Previous to this invention, one could purchase table top convention ovens and convection toaster ovens. These devices occupy additional counter space and lack the performance of a full size oven. The exteriors are generally hotter, the insulation is poorer and the efficiency is low when compared to a conventional oven. These devices include one or more heating elements that are more for reheating a small or single serving.
Previous to this invention, a variety of electric fans are available that operate at common room temperatures. These room temperature devices are unable to operate in the sustained high temperature environment found in or around a hot oven. Common fan parts made from plastic and rubber would melt. Paper parts would burn. Electrical insulation on wires and particularly motor windings would fail. Materials would expand and change shape causing moving parts to stick. Energy source devices such as batteries might even explode.

SUMMARY OF THE INVENTION

The present invention describes a system for an oven convection fan. This fan allows a user to upgrade the performance of their existing oven. The user obtains a simple and easy way to reduce power consumption, shorten cooking time, lower room temperature on a hot summer day, bake more uniformly, roast more consistently, and/or save money.
Variation of power source solutions, energy conversion solutions, transmissions solutions, air movement solutions, and/or control systems are combined to create similar yet different fans for use in ovens. Other solutions incorporate sensors to detect temperatures, count time, measure air flow rates, and/or measure power consumption to better control the system and/or report information to the user.
In some variations, the system is partitioned with some parts located outside of the oven while other parts are located within the oven. In this way, there is more flexibility in the ease of use and/or the high temperature design requirements for the system.
Power is equal to temperature multiplied by flux (heat flow rate). By raising the amount of air circulation, the oven can produce the same amount of power using a lower temperature at the heating element. Stated another way, given the same temperature at the heating element, the oven produces more power due to the higher flux. The ability to make adjustments in both temperature and flux increases the ability to properly control the cooking process.
Similarly the food (such as a turkey) within the oven cooks more evenly and quickly. Better circulation results in more consistent crusts when baking and crisp exteriors when roasting. Baking or roasting times can be shortened. Total power consumption can be reduced.
Many of the advantages of an integrated convection oven are obtained at a fraction of the cost. A separate convection fan device is also easily replaced and machine washable. Multiple fans can be used together.
A number of novel methods of locating the convection fan within the oven help to maximize useful space. The design of the fan is improved to produce more efficient air flow in low cost production methods. Some designs of the fan incorporate novel sources of power such as using the pre-existing oven light bulb socket and the pre-existing oven light switch.

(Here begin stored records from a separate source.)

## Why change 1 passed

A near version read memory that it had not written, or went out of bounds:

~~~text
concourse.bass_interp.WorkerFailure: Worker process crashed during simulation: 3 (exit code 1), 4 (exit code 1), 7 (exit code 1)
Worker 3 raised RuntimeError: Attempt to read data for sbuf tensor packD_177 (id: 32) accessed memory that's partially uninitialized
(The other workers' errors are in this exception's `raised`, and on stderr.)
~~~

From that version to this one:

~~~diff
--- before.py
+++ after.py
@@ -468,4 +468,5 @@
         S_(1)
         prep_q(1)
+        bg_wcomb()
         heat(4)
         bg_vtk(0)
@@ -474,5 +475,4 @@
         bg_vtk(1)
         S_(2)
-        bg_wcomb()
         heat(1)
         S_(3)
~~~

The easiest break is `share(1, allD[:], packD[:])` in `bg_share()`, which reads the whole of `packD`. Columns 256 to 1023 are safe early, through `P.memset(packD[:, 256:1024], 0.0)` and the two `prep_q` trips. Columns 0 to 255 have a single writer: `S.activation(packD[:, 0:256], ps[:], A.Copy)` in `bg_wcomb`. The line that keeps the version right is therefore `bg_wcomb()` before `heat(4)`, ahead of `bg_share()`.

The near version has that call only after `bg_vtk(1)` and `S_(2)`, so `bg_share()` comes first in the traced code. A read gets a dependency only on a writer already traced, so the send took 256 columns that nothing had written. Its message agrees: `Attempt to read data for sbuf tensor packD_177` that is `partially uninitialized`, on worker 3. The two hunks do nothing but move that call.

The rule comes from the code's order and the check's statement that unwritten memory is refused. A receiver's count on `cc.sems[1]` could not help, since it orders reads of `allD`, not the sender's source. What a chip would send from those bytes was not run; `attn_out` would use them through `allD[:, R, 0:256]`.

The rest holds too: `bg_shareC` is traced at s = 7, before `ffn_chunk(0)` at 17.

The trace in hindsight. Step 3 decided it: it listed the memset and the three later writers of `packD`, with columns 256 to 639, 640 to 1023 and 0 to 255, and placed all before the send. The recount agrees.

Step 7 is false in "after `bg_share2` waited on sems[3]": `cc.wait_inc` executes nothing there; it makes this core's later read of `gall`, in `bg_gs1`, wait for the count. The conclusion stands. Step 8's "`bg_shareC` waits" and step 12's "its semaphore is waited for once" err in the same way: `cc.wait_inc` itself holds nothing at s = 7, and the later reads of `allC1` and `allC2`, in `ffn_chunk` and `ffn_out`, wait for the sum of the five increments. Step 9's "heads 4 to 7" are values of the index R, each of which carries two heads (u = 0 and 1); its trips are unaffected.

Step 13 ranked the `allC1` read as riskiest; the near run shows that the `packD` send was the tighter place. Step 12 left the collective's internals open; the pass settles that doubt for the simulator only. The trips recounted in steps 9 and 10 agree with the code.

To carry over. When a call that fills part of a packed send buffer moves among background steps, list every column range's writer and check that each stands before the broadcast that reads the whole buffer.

BRIEF DESCRIPTION OF THE DRAWINGS

Advantage of one or more disclosed embodiments may become apparent upon reading the following detailed description and upon reference to the drawings in which:

FIG. 1 is a sketch depicting an illustrative system dynamics in and around an oven with a convection fan device, according to one or more embodiments described herein;

FIG. 2 is a block diagram depicting an illustrative oven convection fan device, according to one or more embodiments described herein;

FIG. 3 is a block diagram depicting an illustrative oven light and convection fan device, according to one or more embodiments described herein;

FIG. 4 is a block diagram depicting an illustrative oven sensor(s) and convection fan device, according to one or more embodiments described herein;

FIG. 5 is a sketch depicting an illustrative wind-up propeller fan device, according to one or more embodiments described herein;

FIG. 6 is a sketch depicting an illustrative wind-up impeller fan device, according to one or more embodiments described herein;

FIG. 7 is a sketch depicting an illustrative impeller device, according to one or more embodiments described herein;

FIG. 8 is a sketch depicting an illustrative tray style oven fan device, according to one or more embodiments described herein;

FIG. 9 is a sketch depicting an illustrative oven light and convection fan device, according to one or more embodiments described herein;

FIG. 10 is a sketch depicting an illustrative magnetic oven convection fan device, according to one or more embodiments described herein;

FIG. 11 is a sketch depicting an illustrative inductive oven convection fan device, according to one or more embodiments described herein;

FIG. 12 is a sketch depicting an illustrative cable driven oven convection fan device, according to one or more embodiments described herein;

FIG. 13 is a sketch depicting an illustrative belt driven oven convection fan device, according to one or more embodiments described herein.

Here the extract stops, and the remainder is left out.